* SOURCE DATA

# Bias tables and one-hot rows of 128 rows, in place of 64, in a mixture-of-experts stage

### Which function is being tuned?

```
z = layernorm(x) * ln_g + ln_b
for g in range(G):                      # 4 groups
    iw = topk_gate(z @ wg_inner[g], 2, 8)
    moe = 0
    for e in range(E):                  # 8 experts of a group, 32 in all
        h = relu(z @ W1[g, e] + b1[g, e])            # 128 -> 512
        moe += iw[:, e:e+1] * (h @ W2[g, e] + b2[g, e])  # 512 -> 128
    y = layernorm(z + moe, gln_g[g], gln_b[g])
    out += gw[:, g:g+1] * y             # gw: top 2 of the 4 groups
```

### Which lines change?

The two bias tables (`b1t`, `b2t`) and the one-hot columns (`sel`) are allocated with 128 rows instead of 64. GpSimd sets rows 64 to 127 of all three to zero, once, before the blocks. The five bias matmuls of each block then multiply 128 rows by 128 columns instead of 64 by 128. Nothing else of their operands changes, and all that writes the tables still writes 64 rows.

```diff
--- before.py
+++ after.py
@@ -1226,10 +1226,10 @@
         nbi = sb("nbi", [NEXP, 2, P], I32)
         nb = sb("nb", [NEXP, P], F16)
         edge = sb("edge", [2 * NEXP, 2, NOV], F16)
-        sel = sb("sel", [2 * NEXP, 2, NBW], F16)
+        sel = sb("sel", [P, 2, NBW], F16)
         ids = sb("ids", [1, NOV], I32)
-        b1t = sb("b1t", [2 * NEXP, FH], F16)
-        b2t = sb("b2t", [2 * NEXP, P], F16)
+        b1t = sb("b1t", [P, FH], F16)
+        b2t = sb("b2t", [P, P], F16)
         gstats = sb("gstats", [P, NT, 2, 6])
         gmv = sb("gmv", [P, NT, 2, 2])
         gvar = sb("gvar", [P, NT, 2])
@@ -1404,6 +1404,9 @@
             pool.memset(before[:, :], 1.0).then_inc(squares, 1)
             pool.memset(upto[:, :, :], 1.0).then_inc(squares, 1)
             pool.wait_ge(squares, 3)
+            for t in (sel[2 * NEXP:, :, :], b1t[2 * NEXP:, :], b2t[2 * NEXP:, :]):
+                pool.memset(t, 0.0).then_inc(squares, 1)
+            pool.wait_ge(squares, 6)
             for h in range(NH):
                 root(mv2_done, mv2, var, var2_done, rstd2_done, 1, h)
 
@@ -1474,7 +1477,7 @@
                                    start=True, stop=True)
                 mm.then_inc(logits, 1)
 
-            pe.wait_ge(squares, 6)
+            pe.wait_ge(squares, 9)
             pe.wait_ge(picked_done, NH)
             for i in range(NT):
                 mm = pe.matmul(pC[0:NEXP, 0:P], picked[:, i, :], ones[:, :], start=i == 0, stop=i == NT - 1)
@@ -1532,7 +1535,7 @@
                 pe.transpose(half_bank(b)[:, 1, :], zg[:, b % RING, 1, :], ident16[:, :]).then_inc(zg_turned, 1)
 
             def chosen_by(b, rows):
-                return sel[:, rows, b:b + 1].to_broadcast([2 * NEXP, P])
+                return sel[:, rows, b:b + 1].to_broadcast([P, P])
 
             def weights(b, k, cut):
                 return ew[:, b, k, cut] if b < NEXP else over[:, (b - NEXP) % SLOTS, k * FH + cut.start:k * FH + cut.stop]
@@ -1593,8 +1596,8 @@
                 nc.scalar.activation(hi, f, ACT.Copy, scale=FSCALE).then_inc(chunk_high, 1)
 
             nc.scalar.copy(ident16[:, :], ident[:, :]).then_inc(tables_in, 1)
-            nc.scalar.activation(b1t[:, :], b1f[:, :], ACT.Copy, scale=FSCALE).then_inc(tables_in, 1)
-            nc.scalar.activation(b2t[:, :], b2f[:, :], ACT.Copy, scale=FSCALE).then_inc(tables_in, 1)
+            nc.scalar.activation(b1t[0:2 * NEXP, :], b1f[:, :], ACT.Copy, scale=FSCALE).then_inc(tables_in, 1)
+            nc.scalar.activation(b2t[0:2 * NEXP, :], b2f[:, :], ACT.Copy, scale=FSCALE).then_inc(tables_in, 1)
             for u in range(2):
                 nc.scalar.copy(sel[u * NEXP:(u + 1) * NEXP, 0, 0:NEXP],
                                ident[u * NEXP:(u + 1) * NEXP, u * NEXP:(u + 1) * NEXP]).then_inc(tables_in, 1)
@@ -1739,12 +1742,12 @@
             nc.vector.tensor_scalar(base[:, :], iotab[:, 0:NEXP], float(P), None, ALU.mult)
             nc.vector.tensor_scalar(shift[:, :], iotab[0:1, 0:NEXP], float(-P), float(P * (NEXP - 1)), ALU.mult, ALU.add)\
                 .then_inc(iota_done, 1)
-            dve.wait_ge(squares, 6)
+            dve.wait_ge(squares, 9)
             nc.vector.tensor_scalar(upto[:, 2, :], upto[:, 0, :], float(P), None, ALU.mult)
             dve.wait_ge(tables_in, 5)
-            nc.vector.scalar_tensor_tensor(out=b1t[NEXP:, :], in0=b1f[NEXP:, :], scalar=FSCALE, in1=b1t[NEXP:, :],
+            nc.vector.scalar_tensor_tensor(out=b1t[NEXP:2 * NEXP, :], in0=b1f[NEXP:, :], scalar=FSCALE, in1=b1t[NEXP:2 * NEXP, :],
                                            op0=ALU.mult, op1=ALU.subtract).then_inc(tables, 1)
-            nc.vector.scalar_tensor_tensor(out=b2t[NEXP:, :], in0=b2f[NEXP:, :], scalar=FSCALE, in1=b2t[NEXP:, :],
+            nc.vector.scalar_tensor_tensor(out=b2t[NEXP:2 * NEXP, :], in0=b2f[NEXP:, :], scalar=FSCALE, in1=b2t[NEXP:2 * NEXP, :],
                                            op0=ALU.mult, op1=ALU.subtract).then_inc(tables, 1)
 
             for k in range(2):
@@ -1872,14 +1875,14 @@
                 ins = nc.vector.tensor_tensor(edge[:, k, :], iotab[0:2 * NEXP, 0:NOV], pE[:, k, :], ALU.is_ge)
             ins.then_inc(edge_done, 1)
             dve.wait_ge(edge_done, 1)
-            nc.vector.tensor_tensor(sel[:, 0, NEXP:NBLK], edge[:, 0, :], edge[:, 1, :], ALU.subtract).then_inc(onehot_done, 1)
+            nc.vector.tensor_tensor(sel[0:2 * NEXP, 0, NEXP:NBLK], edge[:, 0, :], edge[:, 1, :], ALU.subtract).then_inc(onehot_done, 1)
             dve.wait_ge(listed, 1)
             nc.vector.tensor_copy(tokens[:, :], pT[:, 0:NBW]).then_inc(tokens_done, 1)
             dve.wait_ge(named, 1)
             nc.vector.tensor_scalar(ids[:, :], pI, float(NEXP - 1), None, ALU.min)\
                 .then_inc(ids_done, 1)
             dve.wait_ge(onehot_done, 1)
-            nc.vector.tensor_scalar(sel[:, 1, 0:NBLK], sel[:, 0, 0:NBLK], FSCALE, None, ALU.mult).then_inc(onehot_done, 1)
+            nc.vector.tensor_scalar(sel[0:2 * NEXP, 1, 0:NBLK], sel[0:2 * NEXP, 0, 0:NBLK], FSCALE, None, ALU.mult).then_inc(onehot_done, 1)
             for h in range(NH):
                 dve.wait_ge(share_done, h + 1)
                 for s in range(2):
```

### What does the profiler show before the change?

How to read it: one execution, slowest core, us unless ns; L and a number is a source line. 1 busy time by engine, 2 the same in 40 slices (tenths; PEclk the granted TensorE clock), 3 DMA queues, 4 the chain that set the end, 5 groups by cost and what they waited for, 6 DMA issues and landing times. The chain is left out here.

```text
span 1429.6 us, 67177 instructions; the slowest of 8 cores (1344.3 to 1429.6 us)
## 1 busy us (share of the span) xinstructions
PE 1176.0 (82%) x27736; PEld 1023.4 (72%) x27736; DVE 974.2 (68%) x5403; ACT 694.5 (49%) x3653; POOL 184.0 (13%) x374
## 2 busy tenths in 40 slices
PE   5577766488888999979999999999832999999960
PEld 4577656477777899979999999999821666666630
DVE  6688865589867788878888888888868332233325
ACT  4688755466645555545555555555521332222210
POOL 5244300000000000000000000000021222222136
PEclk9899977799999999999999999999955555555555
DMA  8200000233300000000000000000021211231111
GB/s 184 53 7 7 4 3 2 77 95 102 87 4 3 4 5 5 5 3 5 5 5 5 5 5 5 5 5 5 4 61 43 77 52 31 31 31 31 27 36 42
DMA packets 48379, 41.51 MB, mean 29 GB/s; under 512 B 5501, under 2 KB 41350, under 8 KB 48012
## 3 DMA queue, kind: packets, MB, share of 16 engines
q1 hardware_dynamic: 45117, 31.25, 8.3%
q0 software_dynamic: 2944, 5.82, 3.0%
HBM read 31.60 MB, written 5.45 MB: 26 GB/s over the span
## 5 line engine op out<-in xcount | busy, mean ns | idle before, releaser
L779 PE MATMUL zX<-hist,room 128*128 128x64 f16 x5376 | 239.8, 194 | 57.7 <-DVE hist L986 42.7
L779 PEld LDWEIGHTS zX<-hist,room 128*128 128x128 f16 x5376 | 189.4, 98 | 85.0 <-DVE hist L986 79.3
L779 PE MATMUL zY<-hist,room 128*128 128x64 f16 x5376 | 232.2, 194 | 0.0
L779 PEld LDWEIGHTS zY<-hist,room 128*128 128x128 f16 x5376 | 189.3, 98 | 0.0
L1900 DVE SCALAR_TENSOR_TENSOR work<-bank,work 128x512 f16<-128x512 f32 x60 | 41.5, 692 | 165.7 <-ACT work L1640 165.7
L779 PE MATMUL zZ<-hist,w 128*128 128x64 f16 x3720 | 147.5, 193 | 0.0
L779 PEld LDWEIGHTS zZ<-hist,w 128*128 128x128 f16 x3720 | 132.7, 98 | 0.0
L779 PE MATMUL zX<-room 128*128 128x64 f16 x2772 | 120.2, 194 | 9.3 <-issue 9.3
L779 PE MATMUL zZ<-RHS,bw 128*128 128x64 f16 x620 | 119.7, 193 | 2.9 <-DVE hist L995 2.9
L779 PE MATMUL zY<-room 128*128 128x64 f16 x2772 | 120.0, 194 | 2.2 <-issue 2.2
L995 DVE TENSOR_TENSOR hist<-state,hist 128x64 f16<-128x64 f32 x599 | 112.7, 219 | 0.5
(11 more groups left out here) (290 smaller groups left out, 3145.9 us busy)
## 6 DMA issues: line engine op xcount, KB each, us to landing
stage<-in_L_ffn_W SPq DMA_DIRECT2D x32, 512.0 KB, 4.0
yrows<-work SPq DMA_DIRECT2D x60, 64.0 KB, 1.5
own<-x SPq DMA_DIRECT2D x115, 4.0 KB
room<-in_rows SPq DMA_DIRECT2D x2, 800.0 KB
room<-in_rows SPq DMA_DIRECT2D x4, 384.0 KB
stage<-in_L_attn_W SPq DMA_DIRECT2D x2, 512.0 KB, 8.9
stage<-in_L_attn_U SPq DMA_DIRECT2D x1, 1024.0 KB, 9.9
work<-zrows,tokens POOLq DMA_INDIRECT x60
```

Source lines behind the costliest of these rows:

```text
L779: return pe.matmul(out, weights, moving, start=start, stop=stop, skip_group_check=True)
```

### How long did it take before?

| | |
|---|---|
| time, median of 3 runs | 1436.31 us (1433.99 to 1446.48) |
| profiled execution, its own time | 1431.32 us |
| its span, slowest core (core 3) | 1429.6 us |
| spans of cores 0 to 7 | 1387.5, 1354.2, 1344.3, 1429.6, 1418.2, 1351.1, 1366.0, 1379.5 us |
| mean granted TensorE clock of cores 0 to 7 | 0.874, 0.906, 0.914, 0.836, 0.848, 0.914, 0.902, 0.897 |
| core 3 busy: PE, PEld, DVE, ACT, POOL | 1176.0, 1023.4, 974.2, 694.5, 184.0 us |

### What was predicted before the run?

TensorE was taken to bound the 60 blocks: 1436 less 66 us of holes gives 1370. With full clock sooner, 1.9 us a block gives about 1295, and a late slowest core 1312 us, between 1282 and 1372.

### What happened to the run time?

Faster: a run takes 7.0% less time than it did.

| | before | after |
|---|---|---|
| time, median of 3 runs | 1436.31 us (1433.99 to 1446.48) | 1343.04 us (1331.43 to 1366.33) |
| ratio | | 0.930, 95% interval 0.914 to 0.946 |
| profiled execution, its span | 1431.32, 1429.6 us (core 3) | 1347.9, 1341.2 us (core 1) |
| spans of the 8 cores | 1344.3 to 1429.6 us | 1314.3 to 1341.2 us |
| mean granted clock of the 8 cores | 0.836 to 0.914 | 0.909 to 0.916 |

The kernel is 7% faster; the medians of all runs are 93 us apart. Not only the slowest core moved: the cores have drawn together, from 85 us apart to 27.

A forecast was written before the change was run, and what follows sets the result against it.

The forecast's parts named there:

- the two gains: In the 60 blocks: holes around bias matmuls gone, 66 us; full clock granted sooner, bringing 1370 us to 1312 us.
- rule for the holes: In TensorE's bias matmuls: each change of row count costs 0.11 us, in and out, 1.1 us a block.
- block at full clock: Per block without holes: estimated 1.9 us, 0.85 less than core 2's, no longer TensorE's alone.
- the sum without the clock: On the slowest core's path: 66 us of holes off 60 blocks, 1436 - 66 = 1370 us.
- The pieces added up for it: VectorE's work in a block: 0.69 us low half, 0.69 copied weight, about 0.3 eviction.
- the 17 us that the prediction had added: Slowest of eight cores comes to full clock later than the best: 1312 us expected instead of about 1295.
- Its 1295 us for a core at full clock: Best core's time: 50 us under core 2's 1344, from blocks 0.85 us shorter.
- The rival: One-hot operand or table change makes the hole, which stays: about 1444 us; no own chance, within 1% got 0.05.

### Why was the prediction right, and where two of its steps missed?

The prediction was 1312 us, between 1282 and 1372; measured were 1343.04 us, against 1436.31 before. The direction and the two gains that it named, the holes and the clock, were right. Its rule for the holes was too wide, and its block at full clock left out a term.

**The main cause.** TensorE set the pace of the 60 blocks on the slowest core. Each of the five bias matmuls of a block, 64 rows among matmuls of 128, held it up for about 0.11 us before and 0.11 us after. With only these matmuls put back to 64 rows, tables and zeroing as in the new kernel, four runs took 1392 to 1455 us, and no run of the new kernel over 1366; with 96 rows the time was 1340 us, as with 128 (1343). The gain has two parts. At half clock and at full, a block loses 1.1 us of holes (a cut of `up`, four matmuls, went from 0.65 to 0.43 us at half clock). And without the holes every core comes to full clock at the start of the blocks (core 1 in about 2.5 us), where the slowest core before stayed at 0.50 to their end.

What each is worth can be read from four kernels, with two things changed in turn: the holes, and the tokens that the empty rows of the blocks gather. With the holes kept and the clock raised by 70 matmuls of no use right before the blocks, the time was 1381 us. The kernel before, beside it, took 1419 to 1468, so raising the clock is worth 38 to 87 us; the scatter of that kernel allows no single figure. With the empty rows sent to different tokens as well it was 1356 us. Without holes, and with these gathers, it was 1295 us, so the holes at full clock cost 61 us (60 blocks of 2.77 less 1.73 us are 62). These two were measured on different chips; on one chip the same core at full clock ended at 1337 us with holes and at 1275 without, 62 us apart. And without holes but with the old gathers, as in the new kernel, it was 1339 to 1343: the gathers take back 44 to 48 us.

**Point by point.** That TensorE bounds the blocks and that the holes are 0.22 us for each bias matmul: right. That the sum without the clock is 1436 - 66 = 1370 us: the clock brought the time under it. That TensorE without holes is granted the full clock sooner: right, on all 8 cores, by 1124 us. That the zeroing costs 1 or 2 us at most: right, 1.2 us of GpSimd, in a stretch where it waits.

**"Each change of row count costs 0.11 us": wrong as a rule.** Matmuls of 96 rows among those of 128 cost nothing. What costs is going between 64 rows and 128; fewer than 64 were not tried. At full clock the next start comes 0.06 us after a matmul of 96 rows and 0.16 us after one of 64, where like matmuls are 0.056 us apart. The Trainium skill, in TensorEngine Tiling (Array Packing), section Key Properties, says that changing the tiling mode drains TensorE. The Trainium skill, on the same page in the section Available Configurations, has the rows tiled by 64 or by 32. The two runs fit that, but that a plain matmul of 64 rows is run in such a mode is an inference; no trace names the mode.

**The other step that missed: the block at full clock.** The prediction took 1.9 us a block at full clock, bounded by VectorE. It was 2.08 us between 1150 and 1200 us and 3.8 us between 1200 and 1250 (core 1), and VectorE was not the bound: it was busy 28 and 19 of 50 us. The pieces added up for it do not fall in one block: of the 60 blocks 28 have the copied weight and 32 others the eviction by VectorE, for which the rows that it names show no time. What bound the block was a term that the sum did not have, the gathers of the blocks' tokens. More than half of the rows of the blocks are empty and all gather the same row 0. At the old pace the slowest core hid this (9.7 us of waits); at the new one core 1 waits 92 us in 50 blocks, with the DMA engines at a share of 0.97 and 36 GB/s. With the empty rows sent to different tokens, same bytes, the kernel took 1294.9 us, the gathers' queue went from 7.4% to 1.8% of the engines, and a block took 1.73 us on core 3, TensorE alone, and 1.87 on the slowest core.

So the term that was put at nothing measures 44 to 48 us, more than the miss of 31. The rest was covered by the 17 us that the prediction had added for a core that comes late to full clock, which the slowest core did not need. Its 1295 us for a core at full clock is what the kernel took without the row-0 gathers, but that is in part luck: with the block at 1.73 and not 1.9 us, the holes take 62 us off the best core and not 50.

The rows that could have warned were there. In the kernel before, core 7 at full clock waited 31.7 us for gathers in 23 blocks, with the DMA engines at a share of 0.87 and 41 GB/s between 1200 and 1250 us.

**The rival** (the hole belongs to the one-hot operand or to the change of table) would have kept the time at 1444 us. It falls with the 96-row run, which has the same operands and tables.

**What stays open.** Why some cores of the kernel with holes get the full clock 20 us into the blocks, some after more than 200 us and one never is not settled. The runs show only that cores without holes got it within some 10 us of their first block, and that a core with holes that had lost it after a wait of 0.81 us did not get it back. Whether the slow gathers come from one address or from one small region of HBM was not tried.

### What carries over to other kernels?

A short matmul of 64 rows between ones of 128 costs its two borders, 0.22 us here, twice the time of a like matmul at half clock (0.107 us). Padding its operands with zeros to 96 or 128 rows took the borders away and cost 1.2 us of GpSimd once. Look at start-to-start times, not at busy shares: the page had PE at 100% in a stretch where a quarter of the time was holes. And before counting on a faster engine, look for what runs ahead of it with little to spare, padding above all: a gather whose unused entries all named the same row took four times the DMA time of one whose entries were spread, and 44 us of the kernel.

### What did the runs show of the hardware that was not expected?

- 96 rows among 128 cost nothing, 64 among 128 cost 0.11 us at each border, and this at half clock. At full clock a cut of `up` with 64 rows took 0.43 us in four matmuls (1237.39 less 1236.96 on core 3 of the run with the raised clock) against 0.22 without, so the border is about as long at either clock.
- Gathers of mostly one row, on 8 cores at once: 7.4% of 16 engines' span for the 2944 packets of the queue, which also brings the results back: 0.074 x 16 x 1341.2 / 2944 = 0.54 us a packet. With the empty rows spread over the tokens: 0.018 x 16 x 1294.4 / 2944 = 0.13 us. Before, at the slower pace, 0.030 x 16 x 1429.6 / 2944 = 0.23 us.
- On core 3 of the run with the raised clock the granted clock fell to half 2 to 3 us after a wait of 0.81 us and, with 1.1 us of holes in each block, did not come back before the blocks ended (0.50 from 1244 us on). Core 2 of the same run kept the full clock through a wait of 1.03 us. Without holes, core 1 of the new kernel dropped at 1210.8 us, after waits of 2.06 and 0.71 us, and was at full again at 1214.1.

* ACTIVITY
In the entries above, identify each line that includes the string "ones", then copy it.

* RESULT
                 mm = pe.matmul(pC[0:NEXP, 0:P], picked[:, i, :], ones[:, :], start=i == 0, stop=i == NT - 1)
A short matmul of 64 rows between ones of 128 costs its two borders, 0.22 us here, twice the time of a like matmul at half clock (0.107 us). Padding its operands with zeros to 96 or 128 rows took the borders away and cost 1.2 us of GpSimd once. Look at start-to-start times, not at busy shares: the page had PE at 100% in a stretch where a quarter of the time was holes. And before counting on a faster engine, look for what runs ahead of it with little to spare, padding above all: a gather whose unused entries all named the same row took four times the DMA time of one whose entries were spread, and 44 us of the kernel.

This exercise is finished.